Exercise objective:
Based on the entries below, how many lines contain the word "zeros"? Respond with only the number.

Records for the task:
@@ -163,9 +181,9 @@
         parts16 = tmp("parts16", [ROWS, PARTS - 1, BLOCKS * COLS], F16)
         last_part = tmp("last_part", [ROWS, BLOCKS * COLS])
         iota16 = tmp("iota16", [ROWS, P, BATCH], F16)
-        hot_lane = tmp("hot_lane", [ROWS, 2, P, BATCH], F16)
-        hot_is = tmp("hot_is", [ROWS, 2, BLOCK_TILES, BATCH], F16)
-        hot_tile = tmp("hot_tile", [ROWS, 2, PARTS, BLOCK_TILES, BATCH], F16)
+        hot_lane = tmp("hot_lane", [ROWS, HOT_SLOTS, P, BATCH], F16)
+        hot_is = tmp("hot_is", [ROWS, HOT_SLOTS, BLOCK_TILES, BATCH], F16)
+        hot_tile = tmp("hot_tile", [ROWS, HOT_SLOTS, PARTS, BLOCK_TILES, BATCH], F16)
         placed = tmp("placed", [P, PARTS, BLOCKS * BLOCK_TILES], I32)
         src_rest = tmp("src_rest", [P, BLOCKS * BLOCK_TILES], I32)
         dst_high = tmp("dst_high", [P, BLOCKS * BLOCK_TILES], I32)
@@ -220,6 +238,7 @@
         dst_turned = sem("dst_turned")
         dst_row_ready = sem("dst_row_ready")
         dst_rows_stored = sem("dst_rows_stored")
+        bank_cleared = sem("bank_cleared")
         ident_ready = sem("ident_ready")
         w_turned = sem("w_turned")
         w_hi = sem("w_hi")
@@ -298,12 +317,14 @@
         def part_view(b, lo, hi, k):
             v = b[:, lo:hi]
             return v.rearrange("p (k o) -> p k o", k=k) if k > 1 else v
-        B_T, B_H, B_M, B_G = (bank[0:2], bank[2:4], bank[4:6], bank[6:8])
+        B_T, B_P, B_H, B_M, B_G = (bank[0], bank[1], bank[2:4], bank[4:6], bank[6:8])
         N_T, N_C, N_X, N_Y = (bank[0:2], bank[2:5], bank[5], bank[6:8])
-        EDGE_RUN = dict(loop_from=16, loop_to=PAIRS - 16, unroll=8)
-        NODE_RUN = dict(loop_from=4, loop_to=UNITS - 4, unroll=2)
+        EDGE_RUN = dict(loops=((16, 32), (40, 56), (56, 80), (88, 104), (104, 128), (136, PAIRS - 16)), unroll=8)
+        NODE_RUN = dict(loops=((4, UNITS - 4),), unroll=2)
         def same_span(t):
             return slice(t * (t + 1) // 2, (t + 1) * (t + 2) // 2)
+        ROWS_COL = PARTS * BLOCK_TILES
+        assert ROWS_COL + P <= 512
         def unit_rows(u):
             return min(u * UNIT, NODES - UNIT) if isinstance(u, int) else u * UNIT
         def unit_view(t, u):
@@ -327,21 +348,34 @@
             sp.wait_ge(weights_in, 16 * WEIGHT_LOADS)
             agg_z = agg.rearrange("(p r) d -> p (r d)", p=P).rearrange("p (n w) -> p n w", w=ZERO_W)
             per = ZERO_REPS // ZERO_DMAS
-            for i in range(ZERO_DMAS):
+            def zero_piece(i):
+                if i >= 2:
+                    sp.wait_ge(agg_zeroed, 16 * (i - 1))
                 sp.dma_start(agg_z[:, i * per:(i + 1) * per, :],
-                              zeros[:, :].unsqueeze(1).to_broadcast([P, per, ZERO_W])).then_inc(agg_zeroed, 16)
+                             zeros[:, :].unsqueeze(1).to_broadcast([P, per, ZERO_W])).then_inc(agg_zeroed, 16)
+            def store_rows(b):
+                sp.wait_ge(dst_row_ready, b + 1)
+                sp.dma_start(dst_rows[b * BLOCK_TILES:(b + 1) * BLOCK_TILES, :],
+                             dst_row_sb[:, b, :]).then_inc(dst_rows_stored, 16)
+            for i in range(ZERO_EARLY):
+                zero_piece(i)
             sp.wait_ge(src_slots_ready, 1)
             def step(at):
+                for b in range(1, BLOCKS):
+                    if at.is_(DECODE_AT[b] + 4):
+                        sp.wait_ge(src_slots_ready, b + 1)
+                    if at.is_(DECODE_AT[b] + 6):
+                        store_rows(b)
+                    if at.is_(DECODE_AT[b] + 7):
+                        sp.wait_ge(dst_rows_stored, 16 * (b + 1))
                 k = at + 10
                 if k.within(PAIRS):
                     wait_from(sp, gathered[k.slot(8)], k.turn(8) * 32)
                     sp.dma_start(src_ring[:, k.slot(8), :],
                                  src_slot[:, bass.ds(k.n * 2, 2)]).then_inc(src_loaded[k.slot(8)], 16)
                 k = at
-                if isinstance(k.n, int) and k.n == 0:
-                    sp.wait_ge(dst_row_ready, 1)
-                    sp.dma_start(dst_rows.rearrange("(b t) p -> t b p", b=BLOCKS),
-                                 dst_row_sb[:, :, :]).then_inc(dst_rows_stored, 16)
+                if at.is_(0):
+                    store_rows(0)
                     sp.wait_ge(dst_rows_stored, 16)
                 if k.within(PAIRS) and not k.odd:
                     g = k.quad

==

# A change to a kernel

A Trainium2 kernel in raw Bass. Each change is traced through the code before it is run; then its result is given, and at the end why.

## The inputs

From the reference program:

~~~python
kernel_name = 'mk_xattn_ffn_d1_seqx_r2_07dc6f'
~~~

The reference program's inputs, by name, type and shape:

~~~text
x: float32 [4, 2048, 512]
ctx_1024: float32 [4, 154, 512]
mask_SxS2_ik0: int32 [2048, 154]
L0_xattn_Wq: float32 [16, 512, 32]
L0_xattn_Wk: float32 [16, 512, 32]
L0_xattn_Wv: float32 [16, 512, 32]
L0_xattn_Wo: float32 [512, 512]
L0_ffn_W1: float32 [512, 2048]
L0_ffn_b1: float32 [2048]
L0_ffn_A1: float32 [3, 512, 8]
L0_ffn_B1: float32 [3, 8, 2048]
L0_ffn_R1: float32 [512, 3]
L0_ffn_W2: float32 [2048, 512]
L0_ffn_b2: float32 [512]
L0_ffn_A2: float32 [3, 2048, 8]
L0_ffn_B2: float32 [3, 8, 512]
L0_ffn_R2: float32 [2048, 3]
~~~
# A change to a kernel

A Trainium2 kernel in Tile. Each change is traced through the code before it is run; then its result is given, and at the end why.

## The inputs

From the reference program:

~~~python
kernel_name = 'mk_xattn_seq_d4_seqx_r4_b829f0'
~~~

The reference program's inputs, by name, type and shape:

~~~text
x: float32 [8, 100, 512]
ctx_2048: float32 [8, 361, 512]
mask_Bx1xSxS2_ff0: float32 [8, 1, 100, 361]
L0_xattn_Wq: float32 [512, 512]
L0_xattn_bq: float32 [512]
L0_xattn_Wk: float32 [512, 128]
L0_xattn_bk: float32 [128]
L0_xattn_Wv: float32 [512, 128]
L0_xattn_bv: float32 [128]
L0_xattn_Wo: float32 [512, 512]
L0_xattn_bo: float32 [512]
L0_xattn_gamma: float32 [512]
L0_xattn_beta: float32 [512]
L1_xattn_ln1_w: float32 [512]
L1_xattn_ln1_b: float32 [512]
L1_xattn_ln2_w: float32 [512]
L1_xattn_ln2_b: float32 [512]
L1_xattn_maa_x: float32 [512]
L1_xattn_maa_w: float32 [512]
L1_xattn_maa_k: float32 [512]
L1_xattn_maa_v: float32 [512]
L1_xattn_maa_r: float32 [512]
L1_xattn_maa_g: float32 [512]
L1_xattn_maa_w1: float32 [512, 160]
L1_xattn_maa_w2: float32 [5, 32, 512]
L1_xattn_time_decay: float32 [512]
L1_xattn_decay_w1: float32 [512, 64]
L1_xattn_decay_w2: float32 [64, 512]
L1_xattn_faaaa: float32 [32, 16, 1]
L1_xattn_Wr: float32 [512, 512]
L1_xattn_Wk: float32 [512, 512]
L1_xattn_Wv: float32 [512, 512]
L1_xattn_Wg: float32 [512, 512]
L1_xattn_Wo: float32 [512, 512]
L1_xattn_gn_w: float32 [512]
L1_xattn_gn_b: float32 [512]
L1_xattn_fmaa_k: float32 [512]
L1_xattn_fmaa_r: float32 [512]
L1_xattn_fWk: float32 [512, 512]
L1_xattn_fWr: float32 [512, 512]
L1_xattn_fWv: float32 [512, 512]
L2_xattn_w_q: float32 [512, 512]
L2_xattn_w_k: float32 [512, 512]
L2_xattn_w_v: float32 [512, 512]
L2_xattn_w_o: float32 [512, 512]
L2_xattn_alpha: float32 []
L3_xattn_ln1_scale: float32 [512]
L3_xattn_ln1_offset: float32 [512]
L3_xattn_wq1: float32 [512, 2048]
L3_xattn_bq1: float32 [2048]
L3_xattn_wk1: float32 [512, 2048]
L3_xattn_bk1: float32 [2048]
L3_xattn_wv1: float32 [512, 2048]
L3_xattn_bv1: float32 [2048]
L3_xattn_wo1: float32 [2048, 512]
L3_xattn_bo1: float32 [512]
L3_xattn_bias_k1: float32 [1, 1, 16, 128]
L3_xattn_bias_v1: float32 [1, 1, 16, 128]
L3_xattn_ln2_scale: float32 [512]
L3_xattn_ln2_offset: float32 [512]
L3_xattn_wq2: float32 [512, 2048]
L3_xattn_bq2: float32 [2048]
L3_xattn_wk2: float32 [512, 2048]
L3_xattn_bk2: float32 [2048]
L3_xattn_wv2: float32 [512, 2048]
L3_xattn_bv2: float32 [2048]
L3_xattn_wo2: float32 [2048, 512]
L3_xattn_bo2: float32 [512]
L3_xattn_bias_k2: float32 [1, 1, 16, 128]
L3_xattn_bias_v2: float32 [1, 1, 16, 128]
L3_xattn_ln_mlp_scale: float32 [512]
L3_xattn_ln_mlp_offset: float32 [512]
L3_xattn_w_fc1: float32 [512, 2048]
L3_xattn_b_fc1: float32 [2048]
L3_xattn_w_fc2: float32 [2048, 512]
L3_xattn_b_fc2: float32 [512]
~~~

* * *

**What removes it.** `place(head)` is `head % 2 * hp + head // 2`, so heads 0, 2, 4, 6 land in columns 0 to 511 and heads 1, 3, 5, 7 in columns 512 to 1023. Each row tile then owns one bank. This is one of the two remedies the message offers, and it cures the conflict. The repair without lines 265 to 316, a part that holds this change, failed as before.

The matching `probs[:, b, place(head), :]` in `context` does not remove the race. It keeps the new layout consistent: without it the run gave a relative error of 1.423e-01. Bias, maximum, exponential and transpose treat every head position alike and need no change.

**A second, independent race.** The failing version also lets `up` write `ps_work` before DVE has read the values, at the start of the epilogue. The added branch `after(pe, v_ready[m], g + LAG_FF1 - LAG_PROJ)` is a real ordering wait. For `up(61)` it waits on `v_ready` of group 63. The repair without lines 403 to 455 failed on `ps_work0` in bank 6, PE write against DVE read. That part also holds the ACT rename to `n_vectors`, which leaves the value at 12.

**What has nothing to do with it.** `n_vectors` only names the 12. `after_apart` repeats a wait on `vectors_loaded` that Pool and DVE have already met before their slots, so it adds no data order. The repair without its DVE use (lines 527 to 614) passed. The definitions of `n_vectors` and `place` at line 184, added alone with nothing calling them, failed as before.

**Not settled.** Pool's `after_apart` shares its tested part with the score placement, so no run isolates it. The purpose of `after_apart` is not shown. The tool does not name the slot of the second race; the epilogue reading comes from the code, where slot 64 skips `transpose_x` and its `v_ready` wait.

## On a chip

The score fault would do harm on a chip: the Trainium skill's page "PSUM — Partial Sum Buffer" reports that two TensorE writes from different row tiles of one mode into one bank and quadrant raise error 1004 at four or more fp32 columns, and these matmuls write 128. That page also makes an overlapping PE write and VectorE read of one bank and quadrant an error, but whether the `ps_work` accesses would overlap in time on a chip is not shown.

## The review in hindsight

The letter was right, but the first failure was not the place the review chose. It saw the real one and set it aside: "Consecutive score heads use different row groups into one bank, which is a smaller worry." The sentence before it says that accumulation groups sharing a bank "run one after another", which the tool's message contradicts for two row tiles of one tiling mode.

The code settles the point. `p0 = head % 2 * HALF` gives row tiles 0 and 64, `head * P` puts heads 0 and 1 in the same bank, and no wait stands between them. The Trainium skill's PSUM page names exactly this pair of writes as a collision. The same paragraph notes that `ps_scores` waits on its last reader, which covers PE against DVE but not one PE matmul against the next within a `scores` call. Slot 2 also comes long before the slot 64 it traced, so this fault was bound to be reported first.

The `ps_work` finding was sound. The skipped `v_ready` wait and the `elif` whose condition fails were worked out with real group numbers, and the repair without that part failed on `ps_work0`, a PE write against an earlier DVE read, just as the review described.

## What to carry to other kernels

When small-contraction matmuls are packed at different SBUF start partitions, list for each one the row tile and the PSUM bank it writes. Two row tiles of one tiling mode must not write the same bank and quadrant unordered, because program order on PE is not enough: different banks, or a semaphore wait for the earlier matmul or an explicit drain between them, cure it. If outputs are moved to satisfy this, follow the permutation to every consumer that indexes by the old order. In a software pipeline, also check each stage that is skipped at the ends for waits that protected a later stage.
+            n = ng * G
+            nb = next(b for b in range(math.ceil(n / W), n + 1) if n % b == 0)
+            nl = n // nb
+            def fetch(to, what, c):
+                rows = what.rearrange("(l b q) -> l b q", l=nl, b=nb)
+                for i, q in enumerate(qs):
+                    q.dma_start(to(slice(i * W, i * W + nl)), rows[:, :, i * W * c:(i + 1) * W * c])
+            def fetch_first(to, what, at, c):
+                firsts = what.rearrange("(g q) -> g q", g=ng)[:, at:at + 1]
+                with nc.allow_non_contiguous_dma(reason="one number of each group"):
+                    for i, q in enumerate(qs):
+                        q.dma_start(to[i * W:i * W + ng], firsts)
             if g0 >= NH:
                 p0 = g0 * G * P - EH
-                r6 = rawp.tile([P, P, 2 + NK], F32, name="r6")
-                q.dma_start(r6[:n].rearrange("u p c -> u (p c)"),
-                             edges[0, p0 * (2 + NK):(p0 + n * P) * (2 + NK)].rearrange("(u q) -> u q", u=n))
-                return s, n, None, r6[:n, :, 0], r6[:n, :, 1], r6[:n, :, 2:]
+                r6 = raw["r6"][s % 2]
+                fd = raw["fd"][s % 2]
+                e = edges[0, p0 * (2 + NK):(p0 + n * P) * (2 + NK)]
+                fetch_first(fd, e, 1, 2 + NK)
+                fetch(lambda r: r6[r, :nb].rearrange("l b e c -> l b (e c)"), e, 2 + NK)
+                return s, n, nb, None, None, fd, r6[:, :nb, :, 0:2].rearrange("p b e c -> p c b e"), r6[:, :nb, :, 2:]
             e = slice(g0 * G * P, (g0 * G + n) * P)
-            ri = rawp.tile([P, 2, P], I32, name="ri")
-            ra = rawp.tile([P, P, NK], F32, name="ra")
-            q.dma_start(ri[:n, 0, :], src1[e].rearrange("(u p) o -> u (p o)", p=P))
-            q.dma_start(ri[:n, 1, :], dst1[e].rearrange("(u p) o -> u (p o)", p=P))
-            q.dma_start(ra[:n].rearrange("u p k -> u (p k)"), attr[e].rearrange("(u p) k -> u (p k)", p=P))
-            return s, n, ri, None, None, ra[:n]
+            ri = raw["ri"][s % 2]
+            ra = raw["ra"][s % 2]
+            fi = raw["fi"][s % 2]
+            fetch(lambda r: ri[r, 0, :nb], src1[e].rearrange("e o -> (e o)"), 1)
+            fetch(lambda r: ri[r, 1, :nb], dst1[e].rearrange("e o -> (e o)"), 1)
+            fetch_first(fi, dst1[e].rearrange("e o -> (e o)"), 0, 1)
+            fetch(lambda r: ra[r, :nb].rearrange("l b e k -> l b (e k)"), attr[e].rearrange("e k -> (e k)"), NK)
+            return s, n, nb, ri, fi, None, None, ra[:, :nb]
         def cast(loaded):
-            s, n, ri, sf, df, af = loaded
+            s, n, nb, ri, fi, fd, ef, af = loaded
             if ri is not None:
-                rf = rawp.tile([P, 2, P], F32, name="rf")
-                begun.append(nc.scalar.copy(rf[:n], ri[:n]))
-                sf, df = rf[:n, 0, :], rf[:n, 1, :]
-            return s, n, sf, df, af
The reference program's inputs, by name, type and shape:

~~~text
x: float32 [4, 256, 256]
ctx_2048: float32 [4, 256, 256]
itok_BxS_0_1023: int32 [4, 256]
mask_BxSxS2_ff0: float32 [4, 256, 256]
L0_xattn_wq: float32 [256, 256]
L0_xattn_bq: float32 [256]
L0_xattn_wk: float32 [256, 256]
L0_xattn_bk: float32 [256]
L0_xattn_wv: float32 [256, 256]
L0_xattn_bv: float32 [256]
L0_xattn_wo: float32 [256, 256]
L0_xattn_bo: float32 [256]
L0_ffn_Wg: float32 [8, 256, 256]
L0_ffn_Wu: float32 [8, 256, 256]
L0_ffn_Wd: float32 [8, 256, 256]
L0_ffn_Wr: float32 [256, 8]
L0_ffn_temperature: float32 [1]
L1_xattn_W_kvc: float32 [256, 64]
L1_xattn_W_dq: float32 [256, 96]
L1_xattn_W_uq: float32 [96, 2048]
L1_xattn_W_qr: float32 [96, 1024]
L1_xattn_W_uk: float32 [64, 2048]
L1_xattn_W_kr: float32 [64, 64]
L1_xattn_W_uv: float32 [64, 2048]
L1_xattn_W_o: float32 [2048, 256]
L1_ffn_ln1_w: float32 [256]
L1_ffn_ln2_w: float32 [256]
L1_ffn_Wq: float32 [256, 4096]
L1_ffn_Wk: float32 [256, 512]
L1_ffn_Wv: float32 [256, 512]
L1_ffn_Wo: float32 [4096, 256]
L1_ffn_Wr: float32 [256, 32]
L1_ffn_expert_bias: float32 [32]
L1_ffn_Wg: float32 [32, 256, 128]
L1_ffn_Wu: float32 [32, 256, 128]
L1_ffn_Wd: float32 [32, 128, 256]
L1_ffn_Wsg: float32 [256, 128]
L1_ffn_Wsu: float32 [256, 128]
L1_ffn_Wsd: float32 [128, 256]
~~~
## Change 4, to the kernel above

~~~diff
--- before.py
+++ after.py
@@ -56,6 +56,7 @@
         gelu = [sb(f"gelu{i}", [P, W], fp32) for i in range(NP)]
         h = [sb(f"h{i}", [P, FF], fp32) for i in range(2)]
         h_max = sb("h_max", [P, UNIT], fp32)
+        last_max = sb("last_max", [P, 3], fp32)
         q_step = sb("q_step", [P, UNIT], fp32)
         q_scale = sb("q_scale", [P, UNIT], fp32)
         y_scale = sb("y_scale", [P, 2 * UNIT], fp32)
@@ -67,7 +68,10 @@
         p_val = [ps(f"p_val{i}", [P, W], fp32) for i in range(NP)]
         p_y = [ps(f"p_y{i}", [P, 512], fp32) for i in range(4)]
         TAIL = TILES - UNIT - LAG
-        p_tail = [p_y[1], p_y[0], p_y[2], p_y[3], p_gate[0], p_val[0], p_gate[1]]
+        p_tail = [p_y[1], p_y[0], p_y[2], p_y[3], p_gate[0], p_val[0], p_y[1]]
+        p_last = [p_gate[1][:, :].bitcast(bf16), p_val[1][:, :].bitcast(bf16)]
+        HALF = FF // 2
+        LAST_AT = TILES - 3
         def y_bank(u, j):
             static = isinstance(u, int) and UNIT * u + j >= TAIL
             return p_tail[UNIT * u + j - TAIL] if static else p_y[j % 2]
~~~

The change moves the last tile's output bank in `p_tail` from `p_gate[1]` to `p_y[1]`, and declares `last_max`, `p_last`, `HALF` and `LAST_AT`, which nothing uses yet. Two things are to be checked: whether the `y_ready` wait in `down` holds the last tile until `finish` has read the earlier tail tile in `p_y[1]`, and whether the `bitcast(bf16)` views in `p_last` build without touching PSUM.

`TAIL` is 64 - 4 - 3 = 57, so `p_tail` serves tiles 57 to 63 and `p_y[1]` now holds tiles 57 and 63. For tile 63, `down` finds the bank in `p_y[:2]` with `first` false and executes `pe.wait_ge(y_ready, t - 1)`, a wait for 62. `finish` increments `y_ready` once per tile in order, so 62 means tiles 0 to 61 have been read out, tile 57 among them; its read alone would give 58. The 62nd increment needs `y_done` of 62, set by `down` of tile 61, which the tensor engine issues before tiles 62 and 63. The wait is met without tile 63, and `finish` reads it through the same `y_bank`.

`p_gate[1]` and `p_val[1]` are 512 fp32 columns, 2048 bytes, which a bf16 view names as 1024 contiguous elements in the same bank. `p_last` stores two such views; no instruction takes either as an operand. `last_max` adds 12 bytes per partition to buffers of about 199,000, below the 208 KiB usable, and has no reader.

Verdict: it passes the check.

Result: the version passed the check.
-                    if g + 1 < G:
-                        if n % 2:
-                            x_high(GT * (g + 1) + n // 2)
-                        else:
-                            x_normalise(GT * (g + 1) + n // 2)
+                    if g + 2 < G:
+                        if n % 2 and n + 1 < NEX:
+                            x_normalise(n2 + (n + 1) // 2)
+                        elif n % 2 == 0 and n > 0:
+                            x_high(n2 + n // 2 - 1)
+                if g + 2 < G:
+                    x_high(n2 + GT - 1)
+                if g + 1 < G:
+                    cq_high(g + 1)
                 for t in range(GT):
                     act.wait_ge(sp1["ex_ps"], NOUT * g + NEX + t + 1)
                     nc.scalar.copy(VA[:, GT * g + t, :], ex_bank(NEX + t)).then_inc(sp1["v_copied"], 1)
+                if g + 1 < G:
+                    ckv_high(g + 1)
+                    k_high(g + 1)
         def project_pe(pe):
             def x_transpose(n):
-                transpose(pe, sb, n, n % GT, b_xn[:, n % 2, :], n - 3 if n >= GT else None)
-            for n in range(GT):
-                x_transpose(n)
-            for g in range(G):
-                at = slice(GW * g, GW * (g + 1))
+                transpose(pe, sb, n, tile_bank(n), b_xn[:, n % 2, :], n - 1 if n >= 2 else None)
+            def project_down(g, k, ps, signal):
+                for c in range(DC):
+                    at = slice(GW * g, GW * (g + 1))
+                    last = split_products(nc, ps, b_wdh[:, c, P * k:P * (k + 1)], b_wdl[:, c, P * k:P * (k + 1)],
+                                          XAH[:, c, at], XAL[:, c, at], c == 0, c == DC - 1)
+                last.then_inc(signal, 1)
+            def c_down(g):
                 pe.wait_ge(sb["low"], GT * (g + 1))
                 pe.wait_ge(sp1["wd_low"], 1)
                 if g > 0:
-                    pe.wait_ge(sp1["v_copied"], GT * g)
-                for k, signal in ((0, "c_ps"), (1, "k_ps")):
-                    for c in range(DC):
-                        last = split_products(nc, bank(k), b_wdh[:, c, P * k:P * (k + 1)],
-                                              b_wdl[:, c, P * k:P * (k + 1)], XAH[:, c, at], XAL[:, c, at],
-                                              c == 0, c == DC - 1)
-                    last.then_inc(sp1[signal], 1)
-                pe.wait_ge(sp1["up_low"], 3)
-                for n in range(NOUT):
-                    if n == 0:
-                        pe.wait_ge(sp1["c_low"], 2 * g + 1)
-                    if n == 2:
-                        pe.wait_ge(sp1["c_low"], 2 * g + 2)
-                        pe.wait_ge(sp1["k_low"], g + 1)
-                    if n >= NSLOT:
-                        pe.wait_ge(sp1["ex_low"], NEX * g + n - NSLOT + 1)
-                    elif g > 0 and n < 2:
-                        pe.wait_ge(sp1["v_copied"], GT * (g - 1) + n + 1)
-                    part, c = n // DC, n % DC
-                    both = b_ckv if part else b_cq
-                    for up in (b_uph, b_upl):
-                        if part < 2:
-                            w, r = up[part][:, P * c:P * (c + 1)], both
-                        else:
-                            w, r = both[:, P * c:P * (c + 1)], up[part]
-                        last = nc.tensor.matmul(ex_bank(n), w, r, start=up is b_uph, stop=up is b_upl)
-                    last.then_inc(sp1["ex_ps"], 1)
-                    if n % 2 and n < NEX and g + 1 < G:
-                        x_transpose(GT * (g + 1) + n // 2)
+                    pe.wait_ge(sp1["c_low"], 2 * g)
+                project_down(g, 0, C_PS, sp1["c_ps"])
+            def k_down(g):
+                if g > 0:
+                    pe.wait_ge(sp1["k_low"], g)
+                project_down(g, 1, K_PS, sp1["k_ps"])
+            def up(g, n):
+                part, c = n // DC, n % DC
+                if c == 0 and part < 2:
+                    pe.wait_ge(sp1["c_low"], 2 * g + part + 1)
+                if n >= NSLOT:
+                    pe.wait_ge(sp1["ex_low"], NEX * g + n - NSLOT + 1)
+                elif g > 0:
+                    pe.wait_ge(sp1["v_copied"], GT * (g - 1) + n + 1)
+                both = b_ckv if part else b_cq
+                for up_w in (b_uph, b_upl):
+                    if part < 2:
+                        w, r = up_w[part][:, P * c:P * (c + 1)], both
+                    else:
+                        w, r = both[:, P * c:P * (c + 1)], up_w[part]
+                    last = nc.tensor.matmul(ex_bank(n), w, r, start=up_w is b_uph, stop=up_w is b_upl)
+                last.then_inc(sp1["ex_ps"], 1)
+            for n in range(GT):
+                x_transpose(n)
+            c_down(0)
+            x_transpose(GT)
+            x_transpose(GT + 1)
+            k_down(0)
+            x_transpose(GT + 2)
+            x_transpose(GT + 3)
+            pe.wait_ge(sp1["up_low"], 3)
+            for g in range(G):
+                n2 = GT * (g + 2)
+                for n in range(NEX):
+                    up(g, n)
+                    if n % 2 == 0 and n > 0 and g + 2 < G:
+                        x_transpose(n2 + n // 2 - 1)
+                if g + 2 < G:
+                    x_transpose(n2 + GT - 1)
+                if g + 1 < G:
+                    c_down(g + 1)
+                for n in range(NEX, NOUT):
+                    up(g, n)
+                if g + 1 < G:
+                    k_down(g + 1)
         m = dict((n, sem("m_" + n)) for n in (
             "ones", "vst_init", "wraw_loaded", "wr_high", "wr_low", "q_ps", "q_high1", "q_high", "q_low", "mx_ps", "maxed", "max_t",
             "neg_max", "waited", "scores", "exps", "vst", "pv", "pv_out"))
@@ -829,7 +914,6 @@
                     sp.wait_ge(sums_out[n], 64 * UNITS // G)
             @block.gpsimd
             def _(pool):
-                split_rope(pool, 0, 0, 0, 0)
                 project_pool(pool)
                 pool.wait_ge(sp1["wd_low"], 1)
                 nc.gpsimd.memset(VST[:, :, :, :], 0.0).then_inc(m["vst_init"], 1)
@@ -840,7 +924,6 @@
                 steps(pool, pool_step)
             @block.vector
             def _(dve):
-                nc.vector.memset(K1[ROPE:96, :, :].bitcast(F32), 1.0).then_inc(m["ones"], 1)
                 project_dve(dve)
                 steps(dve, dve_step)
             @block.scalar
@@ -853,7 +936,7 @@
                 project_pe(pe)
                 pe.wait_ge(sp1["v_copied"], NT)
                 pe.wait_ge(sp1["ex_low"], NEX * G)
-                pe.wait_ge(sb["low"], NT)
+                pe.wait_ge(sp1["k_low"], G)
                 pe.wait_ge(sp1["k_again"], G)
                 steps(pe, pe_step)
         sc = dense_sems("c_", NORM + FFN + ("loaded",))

Exercise response:
2